Here's the design generated by the above impossible to read text. (Something's going drastically wrong with the markdown rendering of code blocks on Capiche.)


1 point
maguay's avatar
@maguay (replying to @AndyDentPerth )
2 years ago

Hey @AndyDentPerth, thanks for sharing your process, that's fascinating you're building database designs with Markdown!

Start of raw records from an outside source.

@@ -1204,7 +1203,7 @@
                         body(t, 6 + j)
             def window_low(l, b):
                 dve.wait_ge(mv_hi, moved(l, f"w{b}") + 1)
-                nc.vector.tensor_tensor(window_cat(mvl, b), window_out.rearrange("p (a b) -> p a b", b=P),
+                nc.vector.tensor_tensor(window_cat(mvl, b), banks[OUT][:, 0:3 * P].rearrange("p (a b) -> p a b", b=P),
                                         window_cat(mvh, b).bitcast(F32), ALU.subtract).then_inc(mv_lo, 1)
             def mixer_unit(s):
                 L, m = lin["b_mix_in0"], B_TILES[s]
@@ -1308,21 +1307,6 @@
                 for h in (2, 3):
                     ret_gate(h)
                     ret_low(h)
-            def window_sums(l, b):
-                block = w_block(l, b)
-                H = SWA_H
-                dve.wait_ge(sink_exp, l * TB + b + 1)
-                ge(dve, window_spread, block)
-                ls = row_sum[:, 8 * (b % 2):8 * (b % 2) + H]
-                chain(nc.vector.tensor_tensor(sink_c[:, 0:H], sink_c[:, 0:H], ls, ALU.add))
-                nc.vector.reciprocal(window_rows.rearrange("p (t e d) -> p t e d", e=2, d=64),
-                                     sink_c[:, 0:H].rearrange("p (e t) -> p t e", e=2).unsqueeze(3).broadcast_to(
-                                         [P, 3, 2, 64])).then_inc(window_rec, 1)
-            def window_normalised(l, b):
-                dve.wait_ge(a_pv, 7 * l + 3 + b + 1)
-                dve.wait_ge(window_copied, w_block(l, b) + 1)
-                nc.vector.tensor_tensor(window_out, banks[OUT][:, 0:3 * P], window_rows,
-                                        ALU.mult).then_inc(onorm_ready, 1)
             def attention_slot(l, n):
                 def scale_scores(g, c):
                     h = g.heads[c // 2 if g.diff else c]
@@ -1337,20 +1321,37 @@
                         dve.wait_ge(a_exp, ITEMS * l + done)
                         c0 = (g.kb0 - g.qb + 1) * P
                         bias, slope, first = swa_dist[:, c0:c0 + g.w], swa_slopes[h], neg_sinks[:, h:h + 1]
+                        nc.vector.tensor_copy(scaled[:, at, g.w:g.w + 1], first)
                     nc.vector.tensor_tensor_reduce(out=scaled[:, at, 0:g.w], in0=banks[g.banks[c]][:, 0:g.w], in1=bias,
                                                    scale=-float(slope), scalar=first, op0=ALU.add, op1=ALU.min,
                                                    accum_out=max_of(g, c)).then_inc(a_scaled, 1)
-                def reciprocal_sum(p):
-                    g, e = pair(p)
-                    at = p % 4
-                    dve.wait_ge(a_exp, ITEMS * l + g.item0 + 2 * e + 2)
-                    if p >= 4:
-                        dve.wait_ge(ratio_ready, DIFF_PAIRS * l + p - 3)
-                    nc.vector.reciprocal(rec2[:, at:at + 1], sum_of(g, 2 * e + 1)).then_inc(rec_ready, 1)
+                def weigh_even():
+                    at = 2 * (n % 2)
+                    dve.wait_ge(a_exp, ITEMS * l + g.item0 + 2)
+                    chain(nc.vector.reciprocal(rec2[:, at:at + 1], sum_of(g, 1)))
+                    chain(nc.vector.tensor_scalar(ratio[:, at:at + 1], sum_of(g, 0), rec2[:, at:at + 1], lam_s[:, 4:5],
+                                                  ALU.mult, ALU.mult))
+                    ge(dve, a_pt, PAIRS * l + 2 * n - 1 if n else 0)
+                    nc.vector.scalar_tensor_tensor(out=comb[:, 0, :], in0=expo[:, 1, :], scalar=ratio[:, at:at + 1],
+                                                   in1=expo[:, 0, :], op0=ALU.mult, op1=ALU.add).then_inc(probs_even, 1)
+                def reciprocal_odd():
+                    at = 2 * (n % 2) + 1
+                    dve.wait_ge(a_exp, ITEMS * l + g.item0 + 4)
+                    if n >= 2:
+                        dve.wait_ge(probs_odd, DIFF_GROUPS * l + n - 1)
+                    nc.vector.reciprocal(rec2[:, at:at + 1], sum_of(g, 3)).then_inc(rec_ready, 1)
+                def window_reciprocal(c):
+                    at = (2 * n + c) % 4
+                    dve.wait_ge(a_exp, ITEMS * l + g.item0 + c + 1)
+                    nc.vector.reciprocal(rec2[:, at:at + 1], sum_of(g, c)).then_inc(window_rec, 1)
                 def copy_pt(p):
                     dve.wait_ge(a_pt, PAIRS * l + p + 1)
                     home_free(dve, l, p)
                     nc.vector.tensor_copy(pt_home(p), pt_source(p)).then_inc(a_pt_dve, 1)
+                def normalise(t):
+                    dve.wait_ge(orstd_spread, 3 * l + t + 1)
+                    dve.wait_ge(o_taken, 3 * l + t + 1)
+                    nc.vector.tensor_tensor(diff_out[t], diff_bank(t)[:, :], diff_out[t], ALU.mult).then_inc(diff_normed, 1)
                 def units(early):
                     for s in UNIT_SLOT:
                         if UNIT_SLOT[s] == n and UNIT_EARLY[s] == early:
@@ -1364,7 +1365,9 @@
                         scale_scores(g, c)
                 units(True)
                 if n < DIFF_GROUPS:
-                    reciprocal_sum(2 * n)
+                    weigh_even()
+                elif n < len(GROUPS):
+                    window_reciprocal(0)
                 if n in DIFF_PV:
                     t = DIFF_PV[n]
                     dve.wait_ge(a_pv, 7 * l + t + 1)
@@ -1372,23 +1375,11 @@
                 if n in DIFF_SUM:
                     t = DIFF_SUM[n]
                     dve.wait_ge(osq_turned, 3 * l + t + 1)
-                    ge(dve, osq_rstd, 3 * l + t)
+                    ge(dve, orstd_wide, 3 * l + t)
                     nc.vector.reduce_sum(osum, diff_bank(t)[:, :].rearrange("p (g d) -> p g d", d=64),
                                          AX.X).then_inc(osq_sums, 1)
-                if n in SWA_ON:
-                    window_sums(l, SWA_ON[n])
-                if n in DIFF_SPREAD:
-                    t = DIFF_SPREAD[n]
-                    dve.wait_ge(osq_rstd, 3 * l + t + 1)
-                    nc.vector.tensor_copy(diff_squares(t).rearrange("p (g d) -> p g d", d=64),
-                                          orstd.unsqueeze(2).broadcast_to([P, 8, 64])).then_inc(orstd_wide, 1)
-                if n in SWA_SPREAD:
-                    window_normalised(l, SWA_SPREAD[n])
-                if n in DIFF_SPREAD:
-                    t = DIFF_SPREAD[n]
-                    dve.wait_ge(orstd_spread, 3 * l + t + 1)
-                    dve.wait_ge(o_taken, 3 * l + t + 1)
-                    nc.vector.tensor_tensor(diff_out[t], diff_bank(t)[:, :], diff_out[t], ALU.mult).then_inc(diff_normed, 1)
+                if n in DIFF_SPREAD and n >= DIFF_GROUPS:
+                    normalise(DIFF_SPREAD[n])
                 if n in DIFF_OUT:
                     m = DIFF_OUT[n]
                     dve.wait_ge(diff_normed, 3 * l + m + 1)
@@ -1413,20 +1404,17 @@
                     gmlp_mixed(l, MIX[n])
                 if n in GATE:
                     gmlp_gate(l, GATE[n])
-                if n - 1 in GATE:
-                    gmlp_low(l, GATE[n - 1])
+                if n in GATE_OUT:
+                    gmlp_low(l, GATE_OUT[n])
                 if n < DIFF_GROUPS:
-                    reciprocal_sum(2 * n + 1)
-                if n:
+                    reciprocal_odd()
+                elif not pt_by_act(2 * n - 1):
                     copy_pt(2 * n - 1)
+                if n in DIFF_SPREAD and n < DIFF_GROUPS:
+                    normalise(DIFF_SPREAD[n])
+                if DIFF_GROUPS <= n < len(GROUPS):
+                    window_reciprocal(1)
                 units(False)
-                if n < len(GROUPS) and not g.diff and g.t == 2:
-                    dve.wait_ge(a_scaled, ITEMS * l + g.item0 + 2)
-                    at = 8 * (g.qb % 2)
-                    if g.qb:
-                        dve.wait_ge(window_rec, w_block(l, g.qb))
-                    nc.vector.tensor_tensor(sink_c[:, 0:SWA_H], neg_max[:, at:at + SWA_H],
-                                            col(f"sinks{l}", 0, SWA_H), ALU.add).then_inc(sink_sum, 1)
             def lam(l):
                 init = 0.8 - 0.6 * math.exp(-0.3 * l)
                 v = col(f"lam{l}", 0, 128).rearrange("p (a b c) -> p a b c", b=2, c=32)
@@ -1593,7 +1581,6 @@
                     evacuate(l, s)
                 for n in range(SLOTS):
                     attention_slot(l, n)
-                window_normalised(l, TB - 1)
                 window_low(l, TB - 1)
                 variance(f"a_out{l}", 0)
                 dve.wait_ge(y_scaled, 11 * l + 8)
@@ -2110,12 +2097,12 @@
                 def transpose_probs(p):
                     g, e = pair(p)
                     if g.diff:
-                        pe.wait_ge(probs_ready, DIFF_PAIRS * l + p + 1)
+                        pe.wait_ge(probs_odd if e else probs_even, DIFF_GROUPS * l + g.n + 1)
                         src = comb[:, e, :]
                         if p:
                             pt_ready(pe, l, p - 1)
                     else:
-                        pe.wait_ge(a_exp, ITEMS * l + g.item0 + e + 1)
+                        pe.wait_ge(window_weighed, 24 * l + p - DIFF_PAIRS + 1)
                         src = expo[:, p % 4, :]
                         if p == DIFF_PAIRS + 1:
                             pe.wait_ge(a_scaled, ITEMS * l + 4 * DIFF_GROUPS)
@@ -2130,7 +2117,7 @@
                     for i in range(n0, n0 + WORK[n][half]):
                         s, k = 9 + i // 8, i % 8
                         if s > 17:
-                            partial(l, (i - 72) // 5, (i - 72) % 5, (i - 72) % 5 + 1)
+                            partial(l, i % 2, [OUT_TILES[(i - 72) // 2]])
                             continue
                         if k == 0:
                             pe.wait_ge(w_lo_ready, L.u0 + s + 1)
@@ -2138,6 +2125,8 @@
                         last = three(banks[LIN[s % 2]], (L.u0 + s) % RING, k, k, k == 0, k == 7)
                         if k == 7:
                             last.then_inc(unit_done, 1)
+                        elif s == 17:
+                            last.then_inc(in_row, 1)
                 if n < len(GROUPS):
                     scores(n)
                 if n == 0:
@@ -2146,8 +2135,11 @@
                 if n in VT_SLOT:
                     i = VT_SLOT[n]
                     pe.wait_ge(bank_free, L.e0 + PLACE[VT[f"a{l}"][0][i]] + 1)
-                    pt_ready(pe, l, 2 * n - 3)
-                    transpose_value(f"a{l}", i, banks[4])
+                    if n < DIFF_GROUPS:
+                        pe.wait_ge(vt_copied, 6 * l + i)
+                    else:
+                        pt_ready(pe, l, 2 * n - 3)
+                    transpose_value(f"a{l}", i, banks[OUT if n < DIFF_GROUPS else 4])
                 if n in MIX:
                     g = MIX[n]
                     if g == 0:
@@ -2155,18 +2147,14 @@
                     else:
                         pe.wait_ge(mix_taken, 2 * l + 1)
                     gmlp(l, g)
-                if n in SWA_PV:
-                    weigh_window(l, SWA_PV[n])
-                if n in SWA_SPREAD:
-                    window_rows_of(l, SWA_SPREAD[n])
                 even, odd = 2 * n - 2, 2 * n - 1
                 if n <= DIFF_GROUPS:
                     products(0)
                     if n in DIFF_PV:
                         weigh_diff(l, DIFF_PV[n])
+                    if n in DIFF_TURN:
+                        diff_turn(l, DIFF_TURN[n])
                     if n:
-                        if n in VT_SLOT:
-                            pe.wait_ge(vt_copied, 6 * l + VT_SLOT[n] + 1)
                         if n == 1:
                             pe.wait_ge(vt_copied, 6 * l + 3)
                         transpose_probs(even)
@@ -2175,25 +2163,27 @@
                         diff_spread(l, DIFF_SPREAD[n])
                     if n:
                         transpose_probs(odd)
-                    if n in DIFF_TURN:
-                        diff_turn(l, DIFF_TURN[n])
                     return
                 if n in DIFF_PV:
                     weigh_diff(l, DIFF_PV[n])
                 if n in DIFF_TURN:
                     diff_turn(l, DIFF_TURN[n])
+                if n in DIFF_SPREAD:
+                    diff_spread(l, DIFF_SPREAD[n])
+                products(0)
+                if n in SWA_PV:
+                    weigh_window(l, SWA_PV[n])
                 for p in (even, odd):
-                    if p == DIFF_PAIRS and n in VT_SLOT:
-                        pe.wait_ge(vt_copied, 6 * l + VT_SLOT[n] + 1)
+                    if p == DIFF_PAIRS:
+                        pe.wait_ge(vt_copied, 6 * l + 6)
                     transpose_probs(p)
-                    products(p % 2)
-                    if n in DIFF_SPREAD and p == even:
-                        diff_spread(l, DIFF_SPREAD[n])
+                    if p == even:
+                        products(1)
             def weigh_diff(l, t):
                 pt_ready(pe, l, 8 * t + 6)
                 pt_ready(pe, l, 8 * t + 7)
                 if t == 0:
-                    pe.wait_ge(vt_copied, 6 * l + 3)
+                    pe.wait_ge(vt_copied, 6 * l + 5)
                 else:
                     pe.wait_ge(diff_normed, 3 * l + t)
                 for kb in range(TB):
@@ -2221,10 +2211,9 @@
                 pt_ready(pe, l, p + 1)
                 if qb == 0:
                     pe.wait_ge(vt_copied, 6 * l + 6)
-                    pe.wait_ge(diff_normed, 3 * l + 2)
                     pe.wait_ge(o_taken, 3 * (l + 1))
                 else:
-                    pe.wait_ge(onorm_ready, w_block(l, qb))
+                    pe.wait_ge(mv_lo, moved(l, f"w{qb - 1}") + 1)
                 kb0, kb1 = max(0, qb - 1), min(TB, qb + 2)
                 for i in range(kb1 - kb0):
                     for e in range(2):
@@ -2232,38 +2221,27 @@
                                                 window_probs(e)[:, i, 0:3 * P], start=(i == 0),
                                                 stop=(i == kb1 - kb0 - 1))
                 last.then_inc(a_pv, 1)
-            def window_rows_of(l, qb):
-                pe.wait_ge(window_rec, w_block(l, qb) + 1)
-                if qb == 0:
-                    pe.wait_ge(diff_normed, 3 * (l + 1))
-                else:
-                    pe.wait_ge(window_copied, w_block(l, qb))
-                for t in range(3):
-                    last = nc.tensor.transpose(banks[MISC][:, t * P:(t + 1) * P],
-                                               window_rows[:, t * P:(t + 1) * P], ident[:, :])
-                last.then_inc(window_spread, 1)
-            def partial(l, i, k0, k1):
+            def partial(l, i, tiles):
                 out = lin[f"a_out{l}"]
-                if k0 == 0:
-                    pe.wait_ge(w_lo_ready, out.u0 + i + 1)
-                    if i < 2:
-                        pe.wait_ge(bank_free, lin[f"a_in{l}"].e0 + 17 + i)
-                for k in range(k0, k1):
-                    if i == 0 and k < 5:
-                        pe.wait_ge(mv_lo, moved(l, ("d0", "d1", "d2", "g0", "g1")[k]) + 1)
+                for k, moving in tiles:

Looks like the code is rendering ok now—though would be nice eventually to get syntax highlighting added!

1 point
AndyDentPerth's avatar
@AndyDentPerth (replying to @maguay )
2 years ago

You just reminded me of a rather ironic tale. I used the graphviz diagram generator to generate actual database diagrams in my LevelDB book. Unfortunately, I revised one of the diagrams, which was completely wrong. Packt screwed up big time. The revised diagram was in the galley proofs I OK'd but the printed and ebook contained the original. I was particularly infuriated that they claimed their process wouldn't even let them fix the eBook. It kind of spoils the most important chapter in the book. (Which is my reminder I really should restore the lost site which had the correction, for the odd few people who buy the book.)

1 point
loosewire's avatar
@loosewire (replying to @AndyDentPerth )
2 years ago

@AndyDentPerth thanks for this, and apologies the belated reply. Really interesting. I used the GraphViz engine in OmniGraffle back in the day, and since then in InstaViz on iOS (which looks pretty moribund). I've not mastered the text method, but it seems that Roam is embracing that, if not with GraphViz then with other engines. I love the way it finds the optimal layout itself; to me this is a huge advantage, often helping to solve a problem I hadn't been able to solve myself.

I totally understand the Tinderbox trajectory you mention. It both rewards and punishes effort, I find: there's lots of interesting use cases for it but the interface is maddening and I find I often hit brick walls or unpredictable behaviours that make me feel I've gone down a rabbit hole.

2 points
AndyDentPerth's avatar
@AndyDentPerth (replying to @loosewire )
2 years ago

@loosewire InstaViz is a blast from the past! Glen Low, the author, is a friend of mine from Perth. He picked up a job at Apple starting in 2017.

We had lunch late in 2016 before he moved to CA where he talked about possibly selling it to me but later changed his mind as he had permission from Apple to do bugfixes.

My diary from that day includes his comment that the Graphviz team now mostly retired, code fairly stable but a few bugs picked up by recent LLVM analyser.

1 point
AndyDentPerth's avatar
@AndyDentPerth (replying to @maguay )
2 years ago

Thanks @maguay for the quick fix to the markdown.

That's (a part of) the app workflow. I use Doxygen, which is more often associated with C++ code documentation. It lets me have markdown pages which contain these PlantUML diagrams in them and generate a set of design docs. I also have more traditional state-transitions used to work out some of the more complex UI flows.